← Back to project top Project Evolution

The v1.0 Milestone

The release of v1.0 marks a significant shift in how LLMs connect to the Windows desktop. We have condensed the surface, hardened the trust contract, and moved closer to meaning-first interaction.

graph LR
    subgraph v015["v0.15: Cluttered Surface"]
        A[65 Specialized Tools]
        B[Coordinate Guessing]
        C[Manual Perceptions]
    end

    subgraph v100["v1.0: Semantic Core"]
        D[28 Unified Dispatchers]
        E[World-Graph by Default]
        F[Auto-Perception Guards]
    end

    v015 --> v100

    classDef old fill:#fde2e2,stroke:#c0392b,color:#5c1f1f;
    classDef new fill:#e8f1ff,stroke:#3b6db3,color:#183257;
    class A,B,C old;
    class D,E,F new;
The shift

From implementation to intention.

In earlier versions, the agent had to reason about the implementation of the UI. v1.0 removes this friction, allowing the agent to focus on its goal.

Key Evolution: Semantic Condensation

Shrinking the surface (65 → 28 tools) for better LLM UX.

We have merged dozens of specialized functions into semantic dispatchers. This is a major LLM UX improvement: by reducing "Tool Fatigue" and context bloat, we provide a cleaner, more intuitive interface for AI agents. This leads to more robust decision-making, fewer hallucinations, and a significantly lower token overhead for every interaction.

Dispatcher approach

keyboard, scroll, and browser_eval handle unified families of actions.

Reduced Fatigue

Fewer top-level choices mean fewer hallucinations and more precise tool selection.
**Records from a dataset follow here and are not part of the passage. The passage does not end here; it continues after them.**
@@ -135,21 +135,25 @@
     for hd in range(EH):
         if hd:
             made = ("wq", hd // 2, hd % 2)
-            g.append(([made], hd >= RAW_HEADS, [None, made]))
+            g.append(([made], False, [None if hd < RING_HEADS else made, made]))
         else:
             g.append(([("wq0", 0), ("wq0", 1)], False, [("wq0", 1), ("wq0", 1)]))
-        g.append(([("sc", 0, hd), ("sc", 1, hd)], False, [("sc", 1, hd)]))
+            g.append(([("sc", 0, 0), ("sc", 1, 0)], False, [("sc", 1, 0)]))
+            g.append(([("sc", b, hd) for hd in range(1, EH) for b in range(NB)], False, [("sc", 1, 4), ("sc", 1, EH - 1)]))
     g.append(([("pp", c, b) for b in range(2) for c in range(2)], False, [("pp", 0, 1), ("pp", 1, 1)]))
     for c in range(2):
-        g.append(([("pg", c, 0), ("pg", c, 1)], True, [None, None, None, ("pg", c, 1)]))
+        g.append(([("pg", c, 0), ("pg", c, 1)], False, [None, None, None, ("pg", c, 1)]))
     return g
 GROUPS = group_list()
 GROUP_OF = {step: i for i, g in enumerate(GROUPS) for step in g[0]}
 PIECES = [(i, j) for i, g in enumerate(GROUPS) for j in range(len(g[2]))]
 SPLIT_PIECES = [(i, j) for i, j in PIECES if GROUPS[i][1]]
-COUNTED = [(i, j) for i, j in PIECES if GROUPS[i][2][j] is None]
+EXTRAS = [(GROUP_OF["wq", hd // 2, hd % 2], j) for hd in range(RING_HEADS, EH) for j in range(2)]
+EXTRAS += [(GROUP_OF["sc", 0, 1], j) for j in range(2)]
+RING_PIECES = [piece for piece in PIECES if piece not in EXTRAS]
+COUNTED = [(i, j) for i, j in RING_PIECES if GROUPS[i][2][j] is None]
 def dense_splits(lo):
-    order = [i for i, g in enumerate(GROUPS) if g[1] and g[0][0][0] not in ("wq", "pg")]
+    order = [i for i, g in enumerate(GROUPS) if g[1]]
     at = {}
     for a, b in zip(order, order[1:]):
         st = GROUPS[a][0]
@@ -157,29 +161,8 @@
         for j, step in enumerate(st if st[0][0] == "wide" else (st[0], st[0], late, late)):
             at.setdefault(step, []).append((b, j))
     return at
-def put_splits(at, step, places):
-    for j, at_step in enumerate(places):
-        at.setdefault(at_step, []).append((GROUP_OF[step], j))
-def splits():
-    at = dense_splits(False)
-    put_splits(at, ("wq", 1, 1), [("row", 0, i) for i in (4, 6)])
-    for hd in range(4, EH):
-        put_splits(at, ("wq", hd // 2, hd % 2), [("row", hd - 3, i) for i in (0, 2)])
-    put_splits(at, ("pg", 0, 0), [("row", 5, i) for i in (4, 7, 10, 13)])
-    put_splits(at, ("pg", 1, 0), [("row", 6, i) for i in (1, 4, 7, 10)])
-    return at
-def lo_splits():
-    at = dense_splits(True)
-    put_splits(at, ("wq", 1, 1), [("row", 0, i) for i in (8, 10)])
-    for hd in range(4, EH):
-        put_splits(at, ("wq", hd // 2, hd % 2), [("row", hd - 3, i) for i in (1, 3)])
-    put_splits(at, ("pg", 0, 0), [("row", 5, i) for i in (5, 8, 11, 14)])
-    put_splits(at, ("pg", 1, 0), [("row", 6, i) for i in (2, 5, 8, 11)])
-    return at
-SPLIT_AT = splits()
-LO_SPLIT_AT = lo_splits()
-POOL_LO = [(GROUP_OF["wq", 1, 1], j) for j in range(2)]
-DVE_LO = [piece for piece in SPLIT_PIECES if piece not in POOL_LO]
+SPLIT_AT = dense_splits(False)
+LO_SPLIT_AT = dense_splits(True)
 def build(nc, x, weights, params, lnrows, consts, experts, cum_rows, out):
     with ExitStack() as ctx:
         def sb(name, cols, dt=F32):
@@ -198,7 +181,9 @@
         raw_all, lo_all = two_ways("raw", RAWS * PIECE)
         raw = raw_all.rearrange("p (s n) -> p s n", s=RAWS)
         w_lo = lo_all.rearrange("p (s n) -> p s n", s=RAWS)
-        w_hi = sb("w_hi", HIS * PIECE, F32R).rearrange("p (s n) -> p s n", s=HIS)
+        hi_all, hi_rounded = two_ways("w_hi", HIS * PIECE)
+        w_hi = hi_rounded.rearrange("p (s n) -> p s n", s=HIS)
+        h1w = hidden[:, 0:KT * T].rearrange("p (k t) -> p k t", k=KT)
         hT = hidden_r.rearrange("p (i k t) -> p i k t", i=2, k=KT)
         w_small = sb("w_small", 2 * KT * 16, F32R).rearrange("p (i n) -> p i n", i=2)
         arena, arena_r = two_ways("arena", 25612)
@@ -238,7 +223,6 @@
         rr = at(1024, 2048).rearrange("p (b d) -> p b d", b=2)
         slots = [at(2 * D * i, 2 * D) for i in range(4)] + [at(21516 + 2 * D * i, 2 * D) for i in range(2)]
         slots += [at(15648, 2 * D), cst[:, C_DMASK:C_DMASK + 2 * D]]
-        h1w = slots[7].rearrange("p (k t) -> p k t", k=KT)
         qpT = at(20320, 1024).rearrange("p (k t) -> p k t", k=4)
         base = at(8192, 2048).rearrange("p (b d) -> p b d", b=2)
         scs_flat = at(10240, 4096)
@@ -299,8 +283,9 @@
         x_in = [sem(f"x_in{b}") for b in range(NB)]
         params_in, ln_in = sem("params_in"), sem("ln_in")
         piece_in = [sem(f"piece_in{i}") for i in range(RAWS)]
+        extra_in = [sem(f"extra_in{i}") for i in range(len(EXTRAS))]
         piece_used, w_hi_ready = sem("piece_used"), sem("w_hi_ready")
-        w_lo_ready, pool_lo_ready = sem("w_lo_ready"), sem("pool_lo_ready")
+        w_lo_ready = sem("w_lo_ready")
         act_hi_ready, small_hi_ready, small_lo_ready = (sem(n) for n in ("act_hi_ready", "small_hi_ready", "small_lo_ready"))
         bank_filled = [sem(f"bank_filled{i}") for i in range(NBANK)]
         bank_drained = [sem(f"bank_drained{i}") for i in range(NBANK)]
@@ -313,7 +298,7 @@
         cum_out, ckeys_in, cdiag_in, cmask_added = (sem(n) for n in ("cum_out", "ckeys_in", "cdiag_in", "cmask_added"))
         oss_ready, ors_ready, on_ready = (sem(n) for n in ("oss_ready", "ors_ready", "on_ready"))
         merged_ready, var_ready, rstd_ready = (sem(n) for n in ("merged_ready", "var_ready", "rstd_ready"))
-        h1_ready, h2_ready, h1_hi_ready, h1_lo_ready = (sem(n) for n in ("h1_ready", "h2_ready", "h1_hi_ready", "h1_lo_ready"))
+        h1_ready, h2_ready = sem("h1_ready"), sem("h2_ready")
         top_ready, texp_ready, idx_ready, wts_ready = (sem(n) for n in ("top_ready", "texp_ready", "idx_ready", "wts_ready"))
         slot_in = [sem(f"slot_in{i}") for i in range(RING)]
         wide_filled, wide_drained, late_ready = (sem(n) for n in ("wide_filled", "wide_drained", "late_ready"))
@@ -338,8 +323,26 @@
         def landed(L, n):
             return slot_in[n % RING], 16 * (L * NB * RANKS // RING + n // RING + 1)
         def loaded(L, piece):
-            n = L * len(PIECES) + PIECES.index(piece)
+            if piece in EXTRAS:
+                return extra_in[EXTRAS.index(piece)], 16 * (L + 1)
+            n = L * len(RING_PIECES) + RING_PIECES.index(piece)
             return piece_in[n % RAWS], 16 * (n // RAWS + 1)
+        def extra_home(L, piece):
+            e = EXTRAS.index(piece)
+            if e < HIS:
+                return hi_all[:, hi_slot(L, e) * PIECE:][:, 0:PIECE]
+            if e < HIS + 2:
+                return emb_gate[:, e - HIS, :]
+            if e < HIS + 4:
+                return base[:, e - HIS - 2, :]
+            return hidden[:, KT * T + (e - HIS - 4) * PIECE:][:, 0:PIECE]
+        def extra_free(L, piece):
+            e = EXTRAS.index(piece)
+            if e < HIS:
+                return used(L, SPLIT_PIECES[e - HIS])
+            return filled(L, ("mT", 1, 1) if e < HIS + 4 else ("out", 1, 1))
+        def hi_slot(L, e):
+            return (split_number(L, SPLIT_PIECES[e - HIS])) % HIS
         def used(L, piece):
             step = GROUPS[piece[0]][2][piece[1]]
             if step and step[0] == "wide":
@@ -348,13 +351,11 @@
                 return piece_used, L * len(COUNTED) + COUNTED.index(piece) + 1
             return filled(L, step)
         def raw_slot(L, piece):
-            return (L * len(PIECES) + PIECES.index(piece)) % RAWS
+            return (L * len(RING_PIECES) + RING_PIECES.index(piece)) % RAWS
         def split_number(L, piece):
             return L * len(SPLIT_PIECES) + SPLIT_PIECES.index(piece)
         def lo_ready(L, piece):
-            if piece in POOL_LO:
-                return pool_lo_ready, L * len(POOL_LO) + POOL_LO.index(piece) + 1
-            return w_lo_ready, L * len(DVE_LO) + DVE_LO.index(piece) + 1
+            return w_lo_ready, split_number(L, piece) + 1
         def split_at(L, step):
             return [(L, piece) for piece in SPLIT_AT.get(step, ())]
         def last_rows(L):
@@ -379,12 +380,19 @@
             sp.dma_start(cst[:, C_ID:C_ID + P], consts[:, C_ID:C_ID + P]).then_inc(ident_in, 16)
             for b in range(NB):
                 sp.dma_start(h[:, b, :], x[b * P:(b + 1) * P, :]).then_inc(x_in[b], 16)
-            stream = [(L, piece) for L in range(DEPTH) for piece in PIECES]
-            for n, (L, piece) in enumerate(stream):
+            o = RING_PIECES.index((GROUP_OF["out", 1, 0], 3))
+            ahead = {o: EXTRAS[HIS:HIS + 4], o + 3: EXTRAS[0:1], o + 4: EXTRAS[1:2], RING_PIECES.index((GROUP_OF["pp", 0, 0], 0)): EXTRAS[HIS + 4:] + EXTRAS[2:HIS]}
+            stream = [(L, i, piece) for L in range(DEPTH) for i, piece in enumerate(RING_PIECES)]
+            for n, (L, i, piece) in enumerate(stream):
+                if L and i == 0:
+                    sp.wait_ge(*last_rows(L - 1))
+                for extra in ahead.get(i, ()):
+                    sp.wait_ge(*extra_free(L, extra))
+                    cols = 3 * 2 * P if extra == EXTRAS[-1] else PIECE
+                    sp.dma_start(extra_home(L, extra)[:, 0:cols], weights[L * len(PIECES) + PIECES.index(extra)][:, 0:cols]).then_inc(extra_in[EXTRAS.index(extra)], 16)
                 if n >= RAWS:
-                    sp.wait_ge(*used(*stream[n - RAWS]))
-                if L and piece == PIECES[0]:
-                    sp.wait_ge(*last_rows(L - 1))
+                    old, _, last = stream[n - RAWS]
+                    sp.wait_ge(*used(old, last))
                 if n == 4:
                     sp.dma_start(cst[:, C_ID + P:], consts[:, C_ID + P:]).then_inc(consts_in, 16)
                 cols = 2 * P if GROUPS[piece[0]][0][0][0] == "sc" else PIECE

Key Evolution: World-Graph Standardisation

Entity-based interaction by default.

Anti-Fukuwarai v2 (World-Graph) is now the primary surface. The agent no longer clicks coordinates; it acts on affordances discovered via semantic discovery.

desktop_discover

See the desktop as a collection of interactive entities, not just pixels.

desktop_act

Interact using short-lived, server-guarded leases.

Key Evolution: Auto-Perception

Enforcing the RPG contract.

Reactive Perception Graph (RPG) principles are now automated. The server monitors target identity and modal obstructions automatically, ensuring the agent's actions are grounded in current reality.

Operational Wins

Background Capabilities and Robustness.

v1.0 introduces background input injection (WM_CHAR), allowing agents to type and interact without stealing the foreground focus. This makes workflows smoother and more resilient to user interference.